Più ti avvicini alla Russia e più il passato torna prepotentemente a
ricostruire scenari, appartenenze, identità. L’Unione Europea e la Nato
sono oggi per le Repubbliche baltiche quello che fu nel Trecento la Lega
anseatica: la casa comune dell’Occidente, alla quale questi popoli
sentono di appartenere.
Il miracolo di Tallin
Le torri di Tallin raccontano questa storia e guardano fiduciose verso
nord e verso ovest, in direzione di Finlandia, Svezia e Germania. Dalla
Scandinavia è arrivata la cambiale in bianco che i dirigenti estoni
hanno saputo incassare: in pochi anni hanno rimesso in moto la piccola
repubblica, curando la malata economia statalizzata con dosi da cavallo
di libero mercato. Nessun altro paese del vecchio blocco orientale ha
riformato così in fretta e così in profondità: e nessun paese è
cresciuto tanto rapidamente. L’Estonia avrebbe avuto le carte in regola
per entrare in Europa già anni fa: l’apertura del mercato ha attirato
l’interesse degli investitori stranieri, il sostenuto livello di
crescita quello degli economisti. Svedesi e finlandesi hanno allungato
le loro reti digitali, i tedeschi le rotte commerciali. L’Estonia ha
rafforzato la propria leadership all’interno delle tre Repubbliche
post-sovietiche trainando l’intera area verso Bruxelles. Orgoglio,
indipendenza, attivismo, modernità sembrano essere i marchi storici
dell’impresa baltica: la Lega anseatica del Ventunesimo secolo è
salpata, spostando verso nord-est il baricentro dell’Europa, quella
Nuova e quella Vecchia.
Sulle strade della Mitteleuropa
Più a sud non stanno proprio a guardare. Se il Baltico rinasce sulla
memoria dell’epopea anseatica, l’Europa di mezzo risorge su quella della
Mitteleuropa. Spazi austeri, case linde, odore di pulito, vociare
sommesso: benvenuti a Veszprem, nel cuore della Pannonia. A una manciata
di chilometri dal carnaio del lago Balaton, la Rimini ungherese dove le
famiglie tedesche dell’Est e dell’Ovest s’incontravano d’estate
approfittando del più tollerante comunismo kadariano, una collina si
staglia netta dal mare di spighe di grano.
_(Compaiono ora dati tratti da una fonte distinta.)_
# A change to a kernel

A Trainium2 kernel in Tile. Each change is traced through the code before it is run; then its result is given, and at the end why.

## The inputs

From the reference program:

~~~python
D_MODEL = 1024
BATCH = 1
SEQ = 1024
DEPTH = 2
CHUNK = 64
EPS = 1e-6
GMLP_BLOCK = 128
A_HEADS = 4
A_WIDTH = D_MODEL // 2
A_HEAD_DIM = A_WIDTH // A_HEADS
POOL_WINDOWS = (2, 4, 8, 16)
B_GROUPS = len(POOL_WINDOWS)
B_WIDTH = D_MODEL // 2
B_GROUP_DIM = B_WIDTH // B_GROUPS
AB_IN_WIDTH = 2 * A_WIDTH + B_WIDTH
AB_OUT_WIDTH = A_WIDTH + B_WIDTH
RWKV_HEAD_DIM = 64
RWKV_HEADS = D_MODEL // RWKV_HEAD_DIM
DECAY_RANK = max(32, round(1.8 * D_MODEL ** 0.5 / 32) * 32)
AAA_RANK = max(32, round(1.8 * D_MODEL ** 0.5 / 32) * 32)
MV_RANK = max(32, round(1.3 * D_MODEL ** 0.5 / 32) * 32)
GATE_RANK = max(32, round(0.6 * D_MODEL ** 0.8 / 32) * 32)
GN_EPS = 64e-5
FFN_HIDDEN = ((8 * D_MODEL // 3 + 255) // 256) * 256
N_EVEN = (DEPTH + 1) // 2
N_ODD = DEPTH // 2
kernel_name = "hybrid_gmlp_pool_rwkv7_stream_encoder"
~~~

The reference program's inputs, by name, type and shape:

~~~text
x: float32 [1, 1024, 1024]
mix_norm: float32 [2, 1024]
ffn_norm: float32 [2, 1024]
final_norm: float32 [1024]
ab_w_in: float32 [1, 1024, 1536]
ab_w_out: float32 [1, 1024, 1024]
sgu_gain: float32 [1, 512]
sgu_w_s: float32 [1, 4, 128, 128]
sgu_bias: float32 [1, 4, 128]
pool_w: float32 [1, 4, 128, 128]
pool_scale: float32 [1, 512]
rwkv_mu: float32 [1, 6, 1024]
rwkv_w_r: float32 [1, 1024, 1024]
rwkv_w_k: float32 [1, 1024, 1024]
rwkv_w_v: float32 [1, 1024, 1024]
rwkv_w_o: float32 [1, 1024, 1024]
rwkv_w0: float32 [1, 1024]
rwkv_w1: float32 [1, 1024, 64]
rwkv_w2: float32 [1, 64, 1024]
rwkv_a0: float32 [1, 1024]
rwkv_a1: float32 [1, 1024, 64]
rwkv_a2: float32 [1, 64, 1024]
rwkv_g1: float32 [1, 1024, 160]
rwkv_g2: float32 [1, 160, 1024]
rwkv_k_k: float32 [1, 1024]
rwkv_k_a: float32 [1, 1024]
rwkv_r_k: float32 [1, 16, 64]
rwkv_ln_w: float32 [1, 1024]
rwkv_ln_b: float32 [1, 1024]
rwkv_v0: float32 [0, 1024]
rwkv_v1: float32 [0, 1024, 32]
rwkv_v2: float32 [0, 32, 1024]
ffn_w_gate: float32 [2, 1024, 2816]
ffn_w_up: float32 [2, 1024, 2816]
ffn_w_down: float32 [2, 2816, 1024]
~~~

Lassù, isolata e algida, s’è
arroccata Veszprem, cittadina medievale che un recente restauro ha
restituito all’ammirazione dei visitatori. Stradine acciottolate, torri
panoramiche, palazzi imbiancati e chiese barocche fanno di questo
centro, ancora poco battuto dal turismo di massa, una vera e propria
perla che simboleggia la laboriosità del popolo ungherese. Gente solida
che non perde occasione per rimarcare l’antica appartenenza a uno spazio
geopolitico e culturale: l’Europa, loro, ce l’hanno nel sangue da
sempre.
La memoria di Budapest
Provare per credere: Budapest, l’impero austro-ungarico, la grande
tradizione ebraica, la musica etnica con artisti che hanno segnato la
scena folk continentale, Irén Lovász, Ferenc Sánta, Márta Sebestyén,
Ferenc Tobak e le sonorità gioiose o malinconiche della musica gitana.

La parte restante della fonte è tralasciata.